### What is expected
Only the lines from the beginning of the data below through the line that contains "return jax.nn.sigmoid(x)" should be repeated, exactly as written.

[Records excerpted from a collection]

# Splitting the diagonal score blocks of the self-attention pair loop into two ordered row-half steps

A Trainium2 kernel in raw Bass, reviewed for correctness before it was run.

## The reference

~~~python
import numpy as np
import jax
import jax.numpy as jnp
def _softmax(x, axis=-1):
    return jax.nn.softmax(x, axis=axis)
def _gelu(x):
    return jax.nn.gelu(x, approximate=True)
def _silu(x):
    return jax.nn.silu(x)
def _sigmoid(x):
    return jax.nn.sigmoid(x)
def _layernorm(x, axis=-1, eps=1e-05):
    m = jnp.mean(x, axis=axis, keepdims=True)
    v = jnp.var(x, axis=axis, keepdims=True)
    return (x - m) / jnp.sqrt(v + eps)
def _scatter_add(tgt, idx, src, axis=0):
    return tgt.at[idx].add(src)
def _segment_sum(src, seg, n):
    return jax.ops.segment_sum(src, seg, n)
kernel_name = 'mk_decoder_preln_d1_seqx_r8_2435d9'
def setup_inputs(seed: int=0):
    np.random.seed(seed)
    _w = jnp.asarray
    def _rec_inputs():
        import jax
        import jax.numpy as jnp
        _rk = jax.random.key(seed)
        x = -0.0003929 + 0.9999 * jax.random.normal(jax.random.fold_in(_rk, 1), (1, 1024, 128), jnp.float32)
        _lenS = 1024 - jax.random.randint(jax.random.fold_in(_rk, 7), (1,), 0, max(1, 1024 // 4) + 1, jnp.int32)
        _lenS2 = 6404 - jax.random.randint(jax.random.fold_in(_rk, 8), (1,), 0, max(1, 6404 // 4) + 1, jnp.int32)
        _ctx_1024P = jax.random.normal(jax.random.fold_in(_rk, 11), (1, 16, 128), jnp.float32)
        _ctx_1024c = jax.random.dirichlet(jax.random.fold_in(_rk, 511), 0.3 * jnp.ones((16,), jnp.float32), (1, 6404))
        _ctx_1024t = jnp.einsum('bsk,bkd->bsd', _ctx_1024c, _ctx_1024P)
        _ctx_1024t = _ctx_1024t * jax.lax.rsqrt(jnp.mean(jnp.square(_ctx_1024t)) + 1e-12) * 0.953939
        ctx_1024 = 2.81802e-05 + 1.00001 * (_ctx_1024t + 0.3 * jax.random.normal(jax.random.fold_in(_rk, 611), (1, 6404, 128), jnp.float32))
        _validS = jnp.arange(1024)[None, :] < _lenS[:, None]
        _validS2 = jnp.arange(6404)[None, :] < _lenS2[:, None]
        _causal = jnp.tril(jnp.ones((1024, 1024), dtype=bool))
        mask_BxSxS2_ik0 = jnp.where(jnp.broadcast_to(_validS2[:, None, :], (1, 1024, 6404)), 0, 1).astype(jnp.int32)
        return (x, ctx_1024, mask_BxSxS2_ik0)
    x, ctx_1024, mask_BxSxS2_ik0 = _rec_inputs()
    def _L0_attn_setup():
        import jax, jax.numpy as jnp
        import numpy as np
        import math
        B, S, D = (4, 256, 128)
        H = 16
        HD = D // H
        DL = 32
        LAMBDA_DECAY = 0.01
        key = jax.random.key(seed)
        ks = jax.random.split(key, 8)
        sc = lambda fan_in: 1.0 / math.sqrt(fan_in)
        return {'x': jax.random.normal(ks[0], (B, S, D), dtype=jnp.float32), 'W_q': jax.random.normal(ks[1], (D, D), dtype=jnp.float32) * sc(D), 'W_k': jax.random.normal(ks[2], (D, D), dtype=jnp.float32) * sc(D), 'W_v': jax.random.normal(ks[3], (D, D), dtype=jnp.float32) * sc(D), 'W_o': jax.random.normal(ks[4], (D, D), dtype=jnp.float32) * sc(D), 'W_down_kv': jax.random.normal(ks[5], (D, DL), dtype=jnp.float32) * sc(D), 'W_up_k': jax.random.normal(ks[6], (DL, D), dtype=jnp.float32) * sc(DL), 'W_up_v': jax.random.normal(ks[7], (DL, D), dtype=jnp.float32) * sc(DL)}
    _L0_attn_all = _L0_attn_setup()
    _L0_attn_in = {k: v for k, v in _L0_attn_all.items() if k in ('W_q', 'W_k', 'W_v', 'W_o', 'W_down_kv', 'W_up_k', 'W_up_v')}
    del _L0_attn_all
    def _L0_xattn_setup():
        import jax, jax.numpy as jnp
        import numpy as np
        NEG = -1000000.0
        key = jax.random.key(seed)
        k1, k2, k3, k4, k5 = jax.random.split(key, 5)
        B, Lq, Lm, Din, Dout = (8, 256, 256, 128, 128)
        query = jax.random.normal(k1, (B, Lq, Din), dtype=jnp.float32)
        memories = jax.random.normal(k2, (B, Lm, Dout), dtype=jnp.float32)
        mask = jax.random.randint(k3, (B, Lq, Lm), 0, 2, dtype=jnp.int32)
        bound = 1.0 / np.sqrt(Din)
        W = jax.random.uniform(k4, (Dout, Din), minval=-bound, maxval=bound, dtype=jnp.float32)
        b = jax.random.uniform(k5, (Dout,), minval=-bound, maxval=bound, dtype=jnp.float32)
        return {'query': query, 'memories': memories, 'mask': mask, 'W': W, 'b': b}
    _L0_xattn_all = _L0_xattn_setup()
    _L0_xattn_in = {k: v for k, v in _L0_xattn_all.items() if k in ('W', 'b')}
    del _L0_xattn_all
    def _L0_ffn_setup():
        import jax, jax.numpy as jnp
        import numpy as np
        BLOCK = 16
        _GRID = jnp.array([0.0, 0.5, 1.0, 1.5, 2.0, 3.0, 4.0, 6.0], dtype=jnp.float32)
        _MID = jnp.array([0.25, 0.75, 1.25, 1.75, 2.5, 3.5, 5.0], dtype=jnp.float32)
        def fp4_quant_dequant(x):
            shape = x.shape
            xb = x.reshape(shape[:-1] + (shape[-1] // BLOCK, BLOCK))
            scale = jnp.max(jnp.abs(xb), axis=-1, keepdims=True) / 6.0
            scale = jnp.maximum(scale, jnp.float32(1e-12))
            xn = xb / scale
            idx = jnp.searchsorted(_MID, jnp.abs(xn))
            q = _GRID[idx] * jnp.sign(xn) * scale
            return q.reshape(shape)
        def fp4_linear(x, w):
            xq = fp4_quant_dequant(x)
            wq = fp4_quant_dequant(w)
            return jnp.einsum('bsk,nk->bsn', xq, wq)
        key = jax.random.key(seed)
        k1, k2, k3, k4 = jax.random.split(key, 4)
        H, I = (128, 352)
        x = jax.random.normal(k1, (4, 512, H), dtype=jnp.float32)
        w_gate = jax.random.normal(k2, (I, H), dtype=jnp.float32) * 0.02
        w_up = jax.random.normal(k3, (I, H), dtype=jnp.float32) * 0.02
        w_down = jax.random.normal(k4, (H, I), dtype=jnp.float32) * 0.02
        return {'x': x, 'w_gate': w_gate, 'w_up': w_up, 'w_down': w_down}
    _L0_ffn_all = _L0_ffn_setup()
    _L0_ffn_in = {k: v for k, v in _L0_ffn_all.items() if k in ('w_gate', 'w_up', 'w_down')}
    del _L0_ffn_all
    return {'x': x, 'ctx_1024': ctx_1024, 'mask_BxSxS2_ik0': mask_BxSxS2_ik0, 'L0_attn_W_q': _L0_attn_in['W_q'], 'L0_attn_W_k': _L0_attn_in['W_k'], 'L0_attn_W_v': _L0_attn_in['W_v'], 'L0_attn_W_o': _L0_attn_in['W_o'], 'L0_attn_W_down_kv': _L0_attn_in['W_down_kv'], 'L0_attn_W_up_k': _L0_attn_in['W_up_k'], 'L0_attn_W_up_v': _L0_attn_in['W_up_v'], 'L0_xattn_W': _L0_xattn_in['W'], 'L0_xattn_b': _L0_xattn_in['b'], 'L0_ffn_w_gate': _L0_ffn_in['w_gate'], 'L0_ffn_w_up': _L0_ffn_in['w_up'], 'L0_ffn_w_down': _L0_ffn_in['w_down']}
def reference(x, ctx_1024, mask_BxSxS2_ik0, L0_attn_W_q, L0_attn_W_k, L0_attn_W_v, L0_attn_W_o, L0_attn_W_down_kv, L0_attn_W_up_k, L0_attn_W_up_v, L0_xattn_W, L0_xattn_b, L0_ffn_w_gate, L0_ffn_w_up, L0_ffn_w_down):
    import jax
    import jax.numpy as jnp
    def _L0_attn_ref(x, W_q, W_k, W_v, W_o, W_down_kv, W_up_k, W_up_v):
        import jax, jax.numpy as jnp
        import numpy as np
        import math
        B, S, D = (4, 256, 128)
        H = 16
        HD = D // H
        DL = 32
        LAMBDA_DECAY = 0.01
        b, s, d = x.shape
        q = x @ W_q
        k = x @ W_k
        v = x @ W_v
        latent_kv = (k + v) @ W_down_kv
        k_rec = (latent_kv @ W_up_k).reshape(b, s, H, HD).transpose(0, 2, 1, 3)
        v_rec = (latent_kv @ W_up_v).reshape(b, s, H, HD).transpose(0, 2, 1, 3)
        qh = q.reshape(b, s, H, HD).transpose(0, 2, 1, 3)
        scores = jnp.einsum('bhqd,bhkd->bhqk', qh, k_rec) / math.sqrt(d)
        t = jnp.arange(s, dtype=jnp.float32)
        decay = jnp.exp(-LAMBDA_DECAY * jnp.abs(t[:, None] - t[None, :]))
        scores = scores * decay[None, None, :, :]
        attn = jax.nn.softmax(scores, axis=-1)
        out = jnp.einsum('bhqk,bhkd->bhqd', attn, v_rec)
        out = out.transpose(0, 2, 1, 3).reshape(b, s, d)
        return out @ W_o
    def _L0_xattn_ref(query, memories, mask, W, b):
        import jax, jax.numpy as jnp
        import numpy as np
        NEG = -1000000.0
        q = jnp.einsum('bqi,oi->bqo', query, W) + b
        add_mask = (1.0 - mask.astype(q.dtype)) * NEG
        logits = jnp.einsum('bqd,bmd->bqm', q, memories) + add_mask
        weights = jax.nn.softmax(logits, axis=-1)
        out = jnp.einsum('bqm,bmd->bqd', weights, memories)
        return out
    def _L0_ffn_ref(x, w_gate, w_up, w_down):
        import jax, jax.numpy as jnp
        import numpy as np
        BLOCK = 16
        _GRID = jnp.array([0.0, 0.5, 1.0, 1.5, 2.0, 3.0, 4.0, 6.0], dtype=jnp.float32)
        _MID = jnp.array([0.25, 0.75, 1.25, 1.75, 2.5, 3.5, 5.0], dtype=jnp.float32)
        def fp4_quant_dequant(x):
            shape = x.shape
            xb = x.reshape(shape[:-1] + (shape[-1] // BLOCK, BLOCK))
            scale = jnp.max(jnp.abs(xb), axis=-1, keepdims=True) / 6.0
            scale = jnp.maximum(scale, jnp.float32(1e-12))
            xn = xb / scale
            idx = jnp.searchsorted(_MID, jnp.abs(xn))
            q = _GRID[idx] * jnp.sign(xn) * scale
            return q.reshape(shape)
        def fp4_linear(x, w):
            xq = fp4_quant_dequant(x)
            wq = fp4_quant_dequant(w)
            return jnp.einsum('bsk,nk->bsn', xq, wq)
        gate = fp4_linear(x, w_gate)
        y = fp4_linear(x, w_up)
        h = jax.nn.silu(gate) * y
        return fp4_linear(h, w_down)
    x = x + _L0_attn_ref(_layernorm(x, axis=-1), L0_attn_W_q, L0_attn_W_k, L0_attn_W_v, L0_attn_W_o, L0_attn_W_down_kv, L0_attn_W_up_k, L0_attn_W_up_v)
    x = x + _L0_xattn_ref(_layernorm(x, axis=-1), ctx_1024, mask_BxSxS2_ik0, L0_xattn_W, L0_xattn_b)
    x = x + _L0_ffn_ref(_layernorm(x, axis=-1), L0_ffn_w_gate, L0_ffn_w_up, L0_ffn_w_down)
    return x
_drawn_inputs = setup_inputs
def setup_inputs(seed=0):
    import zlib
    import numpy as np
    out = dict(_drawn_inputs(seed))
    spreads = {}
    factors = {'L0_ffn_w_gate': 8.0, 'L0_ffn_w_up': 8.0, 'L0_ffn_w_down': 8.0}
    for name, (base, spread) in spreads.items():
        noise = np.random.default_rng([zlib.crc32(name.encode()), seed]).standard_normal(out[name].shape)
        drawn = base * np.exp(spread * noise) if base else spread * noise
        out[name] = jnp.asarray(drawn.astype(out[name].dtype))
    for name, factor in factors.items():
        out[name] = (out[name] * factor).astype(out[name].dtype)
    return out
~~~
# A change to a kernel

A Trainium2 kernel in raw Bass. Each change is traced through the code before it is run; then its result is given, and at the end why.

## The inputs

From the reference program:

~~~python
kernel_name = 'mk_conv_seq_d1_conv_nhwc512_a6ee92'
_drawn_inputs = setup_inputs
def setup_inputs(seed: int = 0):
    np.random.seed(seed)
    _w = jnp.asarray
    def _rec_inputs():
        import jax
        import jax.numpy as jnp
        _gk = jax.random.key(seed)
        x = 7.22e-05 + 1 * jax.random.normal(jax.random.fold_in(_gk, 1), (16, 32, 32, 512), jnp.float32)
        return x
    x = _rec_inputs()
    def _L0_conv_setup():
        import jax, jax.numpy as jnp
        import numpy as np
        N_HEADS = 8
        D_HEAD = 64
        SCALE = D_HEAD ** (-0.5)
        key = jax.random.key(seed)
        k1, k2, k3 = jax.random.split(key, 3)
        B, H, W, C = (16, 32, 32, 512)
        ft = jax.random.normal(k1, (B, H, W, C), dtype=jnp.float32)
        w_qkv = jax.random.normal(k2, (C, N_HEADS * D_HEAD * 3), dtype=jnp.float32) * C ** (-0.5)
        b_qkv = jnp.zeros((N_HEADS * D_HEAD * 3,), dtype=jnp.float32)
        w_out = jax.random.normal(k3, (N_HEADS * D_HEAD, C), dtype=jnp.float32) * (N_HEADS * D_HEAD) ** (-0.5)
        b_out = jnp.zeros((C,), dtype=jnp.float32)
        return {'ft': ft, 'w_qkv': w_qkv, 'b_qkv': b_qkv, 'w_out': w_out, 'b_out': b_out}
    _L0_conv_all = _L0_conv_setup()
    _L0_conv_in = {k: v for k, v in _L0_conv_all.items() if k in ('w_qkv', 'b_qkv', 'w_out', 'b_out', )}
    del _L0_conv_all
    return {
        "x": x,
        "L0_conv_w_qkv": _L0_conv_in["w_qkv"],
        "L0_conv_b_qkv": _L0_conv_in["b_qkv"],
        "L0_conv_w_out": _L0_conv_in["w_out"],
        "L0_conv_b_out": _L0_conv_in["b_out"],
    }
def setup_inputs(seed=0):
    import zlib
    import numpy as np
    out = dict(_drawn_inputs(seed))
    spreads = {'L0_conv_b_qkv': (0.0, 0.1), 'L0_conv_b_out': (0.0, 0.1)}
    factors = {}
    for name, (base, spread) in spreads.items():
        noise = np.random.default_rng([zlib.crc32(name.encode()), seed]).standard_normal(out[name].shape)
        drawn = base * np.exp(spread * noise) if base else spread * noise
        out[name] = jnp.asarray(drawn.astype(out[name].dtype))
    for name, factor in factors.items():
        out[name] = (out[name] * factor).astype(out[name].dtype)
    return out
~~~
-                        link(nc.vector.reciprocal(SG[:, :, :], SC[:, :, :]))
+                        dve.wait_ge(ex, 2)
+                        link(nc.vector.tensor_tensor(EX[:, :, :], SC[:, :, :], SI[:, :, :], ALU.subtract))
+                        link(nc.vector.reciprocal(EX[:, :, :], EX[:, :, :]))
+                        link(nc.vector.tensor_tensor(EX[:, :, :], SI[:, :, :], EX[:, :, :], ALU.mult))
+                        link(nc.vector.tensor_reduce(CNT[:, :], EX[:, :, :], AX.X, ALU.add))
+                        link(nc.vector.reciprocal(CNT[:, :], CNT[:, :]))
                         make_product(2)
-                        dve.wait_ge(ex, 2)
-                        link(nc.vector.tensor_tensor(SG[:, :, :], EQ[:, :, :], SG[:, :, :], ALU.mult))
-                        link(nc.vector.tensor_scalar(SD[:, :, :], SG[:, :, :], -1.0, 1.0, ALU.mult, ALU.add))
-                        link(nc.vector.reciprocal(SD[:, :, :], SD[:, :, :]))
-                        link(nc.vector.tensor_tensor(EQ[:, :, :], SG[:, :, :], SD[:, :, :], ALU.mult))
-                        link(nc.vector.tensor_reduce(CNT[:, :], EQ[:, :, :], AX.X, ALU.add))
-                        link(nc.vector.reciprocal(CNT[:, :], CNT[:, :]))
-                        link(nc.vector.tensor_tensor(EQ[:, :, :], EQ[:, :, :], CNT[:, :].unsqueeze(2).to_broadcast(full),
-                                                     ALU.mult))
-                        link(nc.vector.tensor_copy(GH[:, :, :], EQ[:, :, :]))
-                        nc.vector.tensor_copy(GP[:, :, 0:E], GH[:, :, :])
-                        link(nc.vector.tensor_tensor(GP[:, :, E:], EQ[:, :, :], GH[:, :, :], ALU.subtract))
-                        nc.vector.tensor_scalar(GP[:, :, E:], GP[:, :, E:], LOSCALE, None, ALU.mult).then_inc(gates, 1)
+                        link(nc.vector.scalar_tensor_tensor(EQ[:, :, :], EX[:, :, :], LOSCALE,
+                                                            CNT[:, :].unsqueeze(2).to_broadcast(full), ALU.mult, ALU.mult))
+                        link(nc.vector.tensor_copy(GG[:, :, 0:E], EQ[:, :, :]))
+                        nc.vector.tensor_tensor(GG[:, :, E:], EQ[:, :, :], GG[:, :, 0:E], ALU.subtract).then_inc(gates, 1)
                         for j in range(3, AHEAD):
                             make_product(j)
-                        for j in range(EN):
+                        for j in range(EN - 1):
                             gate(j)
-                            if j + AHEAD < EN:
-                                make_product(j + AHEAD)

### Output below
# Splitting the diagonal score blocks of the self-attention pair loop into two ordered row-half steps

A Trainium2 kernel in raw Bass, reviewed for correctness before it was run.

## The reference

~~~python
import numpy as np
import jax
import jax.numpy as jnp
def _softmax(x, axis=-1):
    return jax.nn.softmax(x, axis=axis)
def _gelu(x):
    return jax.nn.gelu(x, approximate=True)
def _silu(x):
    return jax.nn.silu(x)
def _sigmoid(x):
    return jax.nn.sigmoid(x)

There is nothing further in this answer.